Doha, Qatar – Six coffins – five of them draped in Palestinian flags, one in a Qatari flag – were laid before the hundreds gathered for funeral prayers at Doha’s Imam Muhammad ibn Abd al-Wahhab Mosque.
Sitting in the front row of the congregation on Thursday was Qatar’s Emir Sheikh Tamim bin Hamad Al Thani. He was there to honour those killed in an Israeli attack this week that has shaken Qatar.
Among those killed was Lance-Corporal Badr Saad Mohammed al-Humaidi al-Dosari, a 22-year-old member of the Internal Security Forces. In the crowd after the prayers, the emir comforted a young boy with tears rolling down his cheeks.
The sombre feeling at the funeral followed the shock of Tuesday’s attack, which targeted Hamas leaders as they were discussing a Gaza ceasefire proposal presented by the United States. The leaders survived the attack.
Disbelief
The attack took place on Tuesday afternoon in the city’s West Bay Lagoon area. Several blasts rang out across Doha, sending up a thick plume of smoke and uniting its residents in equal parts shock and horror. Though the nature of the incident was quickly apparent, Doha’s reputation for safety cast a shadow of doubt over whether it really could have been attacked.
Since gaining independence in 1971, the country has faced no conflicts that have escalated into direct military action on its territory. When Iran carried out its strike earlier this year, Qatar was more of a circumstantial participant – its role shaped largely by the presence of a major US military base.
Mohammed Asim, 40, who moved to Doha from Bangladesh with his wife and two children and works in the wholesale food trade, lives about a kilometre from the building that was hit and said he had never believed such a thing could happen in the city.
“I thought a house was being demolished, as the sounds of the explosions, which came one after the other, reminded me of that,” he told Al Jazeera. “It wasn’t until I saw the news that I realised.”
‘Lord, make this land secure’
About 45 minutes after the strike, I arrived with my colleague, photojournalist Showkat Shafi, in the Diplomatic Area in West Bay near Doha’s coast, just as details were beginning to reach newsrooms worldwide. We parked the car a few blocks down from the site and walked about 500 metres until we arrived near the site. Before us stood a large crimson-walled compound, its facade torn open, ashen debris spilling through the wide gate, with wisps of smoke still curling from the courtyard where another strike had hit.
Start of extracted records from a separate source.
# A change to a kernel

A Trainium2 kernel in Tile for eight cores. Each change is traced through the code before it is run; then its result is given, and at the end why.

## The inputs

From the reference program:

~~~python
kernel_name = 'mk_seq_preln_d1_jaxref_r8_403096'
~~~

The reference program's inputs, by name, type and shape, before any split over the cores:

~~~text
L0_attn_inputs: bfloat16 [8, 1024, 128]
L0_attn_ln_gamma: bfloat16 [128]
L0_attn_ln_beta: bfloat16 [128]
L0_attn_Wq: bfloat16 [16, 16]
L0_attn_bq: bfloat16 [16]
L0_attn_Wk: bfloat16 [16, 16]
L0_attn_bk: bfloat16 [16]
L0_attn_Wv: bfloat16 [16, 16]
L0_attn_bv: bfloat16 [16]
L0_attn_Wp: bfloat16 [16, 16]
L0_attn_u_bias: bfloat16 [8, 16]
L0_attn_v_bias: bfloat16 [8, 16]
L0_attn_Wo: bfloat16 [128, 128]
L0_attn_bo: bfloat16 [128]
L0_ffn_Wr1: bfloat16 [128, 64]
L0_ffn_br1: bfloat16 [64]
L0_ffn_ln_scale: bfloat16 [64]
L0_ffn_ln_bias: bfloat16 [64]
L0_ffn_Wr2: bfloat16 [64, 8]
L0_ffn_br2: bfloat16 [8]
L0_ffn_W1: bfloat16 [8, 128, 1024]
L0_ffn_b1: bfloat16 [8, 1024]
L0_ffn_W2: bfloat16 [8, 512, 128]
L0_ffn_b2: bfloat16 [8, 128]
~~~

Two drones, one fibre optic and the other remote, hovered above the compound for hours, providing light after dusk, as emergency services dug through the rubble.
All entrances to the streets near the compound were cordoned off. Beside us were members of various branches of Qatar’s security services, civil defence teams and several ambulances on standby. As the night drew on, the police presence thinned, with families in nearby houses occasionally glancing out of their windows at the security forces and their glaring red and blue siren lights.
The building, situated in a residential area with three schools nearby, housed members of Hamas’s political bureau.
Qatar has promised to act in coordination with regional allies. In the days that followed the attack, regional leaders, crown princes, prime ministers, and ministers have visited Doha in a show of unity and solidarity, the most prominent among them the United Arab Emirates president, Mohammed bin Zayed Al Nahyan, and Pakistan’s leader, Shehbaz Sharif.
Even US President Donald Trump joined the chorus of solidarity with Qatar, saying that such an attack wouldn’t happen again, even if he did add that “eliminating” Hamas was a “worthy goal”.
But is that enough to reassure Qatar and its people?
Trump’s words haven’t provided much reassurance to Doha’s inhabitants, whose once peaceful abode is now caught directly in the crosshairs of Israel’s wars in the region, becoming one of six countries that Israel has attacked just this week.
Billboards carried short messages to help calm nerves. At West Bay’s City Centre Mall, one of Doha’s most popular malls, the Prophet Abraham’s famous prayer – “Our Lord, make this land secure” – was emblazoned on its walls.
I asked a resident of the city, who only offered his first name, how he felt about Trump’s statement that such an attack would not happen again. “Israel behaves however it wants, and after a bit of harsh language, things go back to before,” Mohammed said, adding, “We’ll see what Trump actually does.”